What this task involves: Your task is to repeat exactly the lines below between the line holding "1. The hunks in order." and the line holding "2. Group 0 and", inclusive, and only those.

::: Listed entries :::

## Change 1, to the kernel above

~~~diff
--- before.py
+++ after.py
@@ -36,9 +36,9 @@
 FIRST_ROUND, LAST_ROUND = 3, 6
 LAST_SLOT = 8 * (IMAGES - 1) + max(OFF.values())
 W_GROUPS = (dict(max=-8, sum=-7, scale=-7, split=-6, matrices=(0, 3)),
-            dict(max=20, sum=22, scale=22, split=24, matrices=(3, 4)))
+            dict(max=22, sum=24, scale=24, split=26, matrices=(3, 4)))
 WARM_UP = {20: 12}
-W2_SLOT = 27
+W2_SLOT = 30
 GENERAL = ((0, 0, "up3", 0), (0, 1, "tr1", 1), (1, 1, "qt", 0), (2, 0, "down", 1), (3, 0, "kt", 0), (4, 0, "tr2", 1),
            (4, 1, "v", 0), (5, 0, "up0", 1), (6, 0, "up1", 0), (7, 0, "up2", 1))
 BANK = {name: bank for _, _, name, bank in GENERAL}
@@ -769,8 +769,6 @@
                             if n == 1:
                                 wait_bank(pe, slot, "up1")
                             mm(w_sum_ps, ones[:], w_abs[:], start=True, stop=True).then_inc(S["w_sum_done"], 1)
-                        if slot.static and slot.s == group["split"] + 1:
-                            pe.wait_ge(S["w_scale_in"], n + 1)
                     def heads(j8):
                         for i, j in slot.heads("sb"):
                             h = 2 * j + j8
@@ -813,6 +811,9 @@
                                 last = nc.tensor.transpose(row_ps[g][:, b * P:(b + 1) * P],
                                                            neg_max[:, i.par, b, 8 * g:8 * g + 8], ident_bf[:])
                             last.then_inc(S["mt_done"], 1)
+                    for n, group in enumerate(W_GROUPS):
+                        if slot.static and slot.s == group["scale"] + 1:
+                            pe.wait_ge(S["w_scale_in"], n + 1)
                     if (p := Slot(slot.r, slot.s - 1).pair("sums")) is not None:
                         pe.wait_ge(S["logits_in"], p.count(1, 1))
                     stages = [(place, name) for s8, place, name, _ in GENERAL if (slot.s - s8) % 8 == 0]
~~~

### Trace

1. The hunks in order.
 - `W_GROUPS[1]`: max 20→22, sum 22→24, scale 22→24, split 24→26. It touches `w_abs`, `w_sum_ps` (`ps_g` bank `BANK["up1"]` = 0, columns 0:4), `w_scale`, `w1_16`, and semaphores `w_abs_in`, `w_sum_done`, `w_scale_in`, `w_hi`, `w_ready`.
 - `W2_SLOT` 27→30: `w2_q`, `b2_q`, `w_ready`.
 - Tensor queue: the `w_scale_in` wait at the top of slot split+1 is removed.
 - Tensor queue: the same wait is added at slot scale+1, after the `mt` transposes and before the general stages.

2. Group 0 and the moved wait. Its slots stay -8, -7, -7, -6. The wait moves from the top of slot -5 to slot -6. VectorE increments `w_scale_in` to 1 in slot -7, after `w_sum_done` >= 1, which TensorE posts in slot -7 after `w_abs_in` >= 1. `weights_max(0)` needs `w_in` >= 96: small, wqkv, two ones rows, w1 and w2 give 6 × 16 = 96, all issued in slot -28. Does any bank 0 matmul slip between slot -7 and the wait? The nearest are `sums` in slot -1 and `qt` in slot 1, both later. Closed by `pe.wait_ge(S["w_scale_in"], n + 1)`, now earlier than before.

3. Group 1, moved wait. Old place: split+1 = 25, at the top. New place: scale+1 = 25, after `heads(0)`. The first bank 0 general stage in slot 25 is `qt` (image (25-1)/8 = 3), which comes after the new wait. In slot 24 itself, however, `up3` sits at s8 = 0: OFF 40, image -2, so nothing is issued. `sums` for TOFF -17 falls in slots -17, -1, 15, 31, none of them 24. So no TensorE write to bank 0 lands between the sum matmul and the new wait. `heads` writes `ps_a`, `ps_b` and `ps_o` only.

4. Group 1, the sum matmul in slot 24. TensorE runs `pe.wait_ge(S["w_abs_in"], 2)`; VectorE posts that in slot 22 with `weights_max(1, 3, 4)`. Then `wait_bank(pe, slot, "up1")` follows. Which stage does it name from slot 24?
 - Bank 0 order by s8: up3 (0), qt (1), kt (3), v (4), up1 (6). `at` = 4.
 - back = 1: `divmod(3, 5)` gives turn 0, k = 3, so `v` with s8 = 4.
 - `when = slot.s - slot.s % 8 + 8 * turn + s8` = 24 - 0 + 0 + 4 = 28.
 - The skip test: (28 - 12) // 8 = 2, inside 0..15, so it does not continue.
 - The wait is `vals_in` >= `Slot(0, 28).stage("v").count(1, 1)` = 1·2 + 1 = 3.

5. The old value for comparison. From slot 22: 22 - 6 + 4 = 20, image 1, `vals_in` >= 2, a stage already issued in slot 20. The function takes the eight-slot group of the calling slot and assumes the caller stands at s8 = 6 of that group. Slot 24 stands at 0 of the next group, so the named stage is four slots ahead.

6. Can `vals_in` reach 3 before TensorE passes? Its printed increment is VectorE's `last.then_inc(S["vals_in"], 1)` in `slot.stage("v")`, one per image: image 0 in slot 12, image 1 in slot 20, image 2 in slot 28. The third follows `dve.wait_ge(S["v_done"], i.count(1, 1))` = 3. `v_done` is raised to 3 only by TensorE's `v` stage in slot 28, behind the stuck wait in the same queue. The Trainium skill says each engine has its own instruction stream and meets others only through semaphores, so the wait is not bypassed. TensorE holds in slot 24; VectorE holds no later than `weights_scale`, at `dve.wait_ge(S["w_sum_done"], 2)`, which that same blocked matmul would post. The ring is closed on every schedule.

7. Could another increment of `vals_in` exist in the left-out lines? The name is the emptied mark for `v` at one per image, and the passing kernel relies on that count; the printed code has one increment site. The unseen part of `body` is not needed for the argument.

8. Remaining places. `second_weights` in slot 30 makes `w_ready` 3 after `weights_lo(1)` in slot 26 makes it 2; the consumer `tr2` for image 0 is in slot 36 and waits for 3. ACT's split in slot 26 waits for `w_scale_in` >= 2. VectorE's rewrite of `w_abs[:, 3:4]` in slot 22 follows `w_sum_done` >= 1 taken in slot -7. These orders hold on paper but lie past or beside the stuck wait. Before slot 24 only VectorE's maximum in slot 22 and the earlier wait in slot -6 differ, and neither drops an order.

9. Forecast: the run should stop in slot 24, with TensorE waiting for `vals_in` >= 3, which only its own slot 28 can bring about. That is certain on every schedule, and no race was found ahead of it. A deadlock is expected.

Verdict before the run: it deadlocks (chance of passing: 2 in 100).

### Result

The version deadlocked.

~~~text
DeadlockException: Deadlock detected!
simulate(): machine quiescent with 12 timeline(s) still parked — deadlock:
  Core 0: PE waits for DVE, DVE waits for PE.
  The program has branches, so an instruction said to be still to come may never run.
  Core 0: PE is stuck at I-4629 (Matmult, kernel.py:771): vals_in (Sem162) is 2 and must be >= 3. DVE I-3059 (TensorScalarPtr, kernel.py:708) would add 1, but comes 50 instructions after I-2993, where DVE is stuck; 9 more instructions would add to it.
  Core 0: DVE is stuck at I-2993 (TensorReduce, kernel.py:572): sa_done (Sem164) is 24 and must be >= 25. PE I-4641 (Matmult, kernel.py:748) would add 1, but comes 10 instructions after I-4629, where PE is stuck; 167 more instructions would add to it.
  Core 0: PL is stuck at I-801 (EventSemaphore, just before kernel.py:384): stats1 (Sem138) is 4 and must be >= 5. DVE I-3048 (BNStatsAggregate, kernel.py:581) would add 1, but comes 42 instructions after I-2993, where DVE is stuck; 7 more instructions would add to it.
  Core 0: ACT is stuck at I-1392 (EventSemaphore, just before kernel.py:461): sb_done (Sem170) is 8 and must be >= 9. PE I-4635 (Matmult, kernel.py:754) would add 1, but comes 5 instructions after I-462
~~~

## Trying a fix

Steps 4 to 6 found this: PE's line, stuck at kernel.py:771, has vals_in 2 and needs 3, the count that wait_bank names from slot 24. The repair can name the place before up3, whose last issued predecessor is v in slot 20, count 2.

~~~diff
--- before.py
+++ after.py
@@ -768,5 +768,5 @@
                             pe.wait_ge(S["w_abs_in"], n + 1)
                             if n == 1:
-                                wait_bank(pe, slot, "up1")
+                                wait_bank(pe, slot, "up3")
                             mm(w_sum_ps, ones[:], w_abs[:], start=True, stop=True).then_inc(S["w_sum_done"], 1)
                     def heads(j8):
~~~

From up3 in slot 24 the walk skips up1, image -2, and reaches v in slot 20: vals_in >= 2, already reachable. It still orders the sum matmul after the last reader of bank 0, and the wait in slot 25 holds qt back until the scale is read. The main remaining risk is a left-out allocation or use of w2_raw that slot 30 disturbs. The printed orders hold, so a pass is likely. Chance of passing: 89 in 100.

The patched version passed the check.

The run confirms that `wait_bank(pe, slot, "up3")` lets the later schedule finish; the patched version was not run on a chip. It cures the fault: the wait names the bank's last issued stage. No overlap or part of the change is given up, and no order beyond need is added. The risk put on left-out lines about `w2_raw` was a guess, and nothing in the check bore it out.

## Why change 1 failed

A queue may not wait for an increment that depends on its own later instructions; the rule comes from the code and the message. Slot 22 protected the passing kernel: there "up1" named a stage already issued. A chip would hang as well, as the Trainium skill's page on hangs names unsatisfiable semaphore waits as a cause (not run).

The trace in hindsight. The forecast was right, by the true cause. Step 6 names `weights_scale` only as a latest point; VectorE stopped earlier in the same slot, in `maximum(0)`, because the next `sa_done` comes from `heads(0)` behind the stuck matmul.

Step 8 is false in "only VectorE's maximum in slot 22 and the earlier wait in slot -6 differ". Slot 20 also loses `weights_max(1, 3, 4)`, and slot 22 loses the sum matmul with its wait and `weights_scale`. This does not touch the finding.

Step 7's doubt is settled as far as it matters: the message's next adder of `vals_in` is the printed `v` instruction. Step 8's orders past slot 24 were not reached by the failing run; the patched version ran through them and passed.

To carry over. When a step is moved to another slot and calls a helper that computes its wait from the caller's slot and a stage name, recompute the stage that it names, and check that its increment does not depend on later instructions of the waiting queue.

:::

Task solution:
1. The hunks in order.
 - `W_GROUPS[1]`: max 20→22, sum 22→24, scale 22→24, split 24→26. It touches `w_abs`, `w_sum_ps` (`ps_g` bank `BANK["up1"]` = 0, columns 0:4), `w_scale`, `w1_16`, and semaphores `w_abs_in`, `w_sum_done`, `w_scale_in`, `w_hi`, `w_ready`.
 - `W2_SLOT` 27→30: `w2_q`, `b2_q`, `w_ready`.
 - Tensor queue: the `w_scale_in` wait at the top of slot split+1 is removed.
 - Tensor queue: the same wait is added at slot scale+1, after the `mt` transposes and before the general stages.

2. Group 0 and the moved wait. Its slots stay -8, -7, -7, -6. The wait moves from the top of slot -5 to slot -6. VectorE increments `w_scale_in` to 1 in slot -7, after `w_sum_done` >= 1, which TensorE posts in slot -7 after `w_abs_in` >= 1. `weights_max(0)` needs `w_in` >= 96: small, wqkv, two ones rows, w1 and w2 give 6 × 16 = 96, all issued in slot -28. Does any bank 0 matmul slip between slot -7 and the wait? The nearest are `sums` in slot -1 and `qt` in slot 1, both later. Closed by `pe.wait_ge(S["w_scale_in"], n + 1)`, now earlier than before.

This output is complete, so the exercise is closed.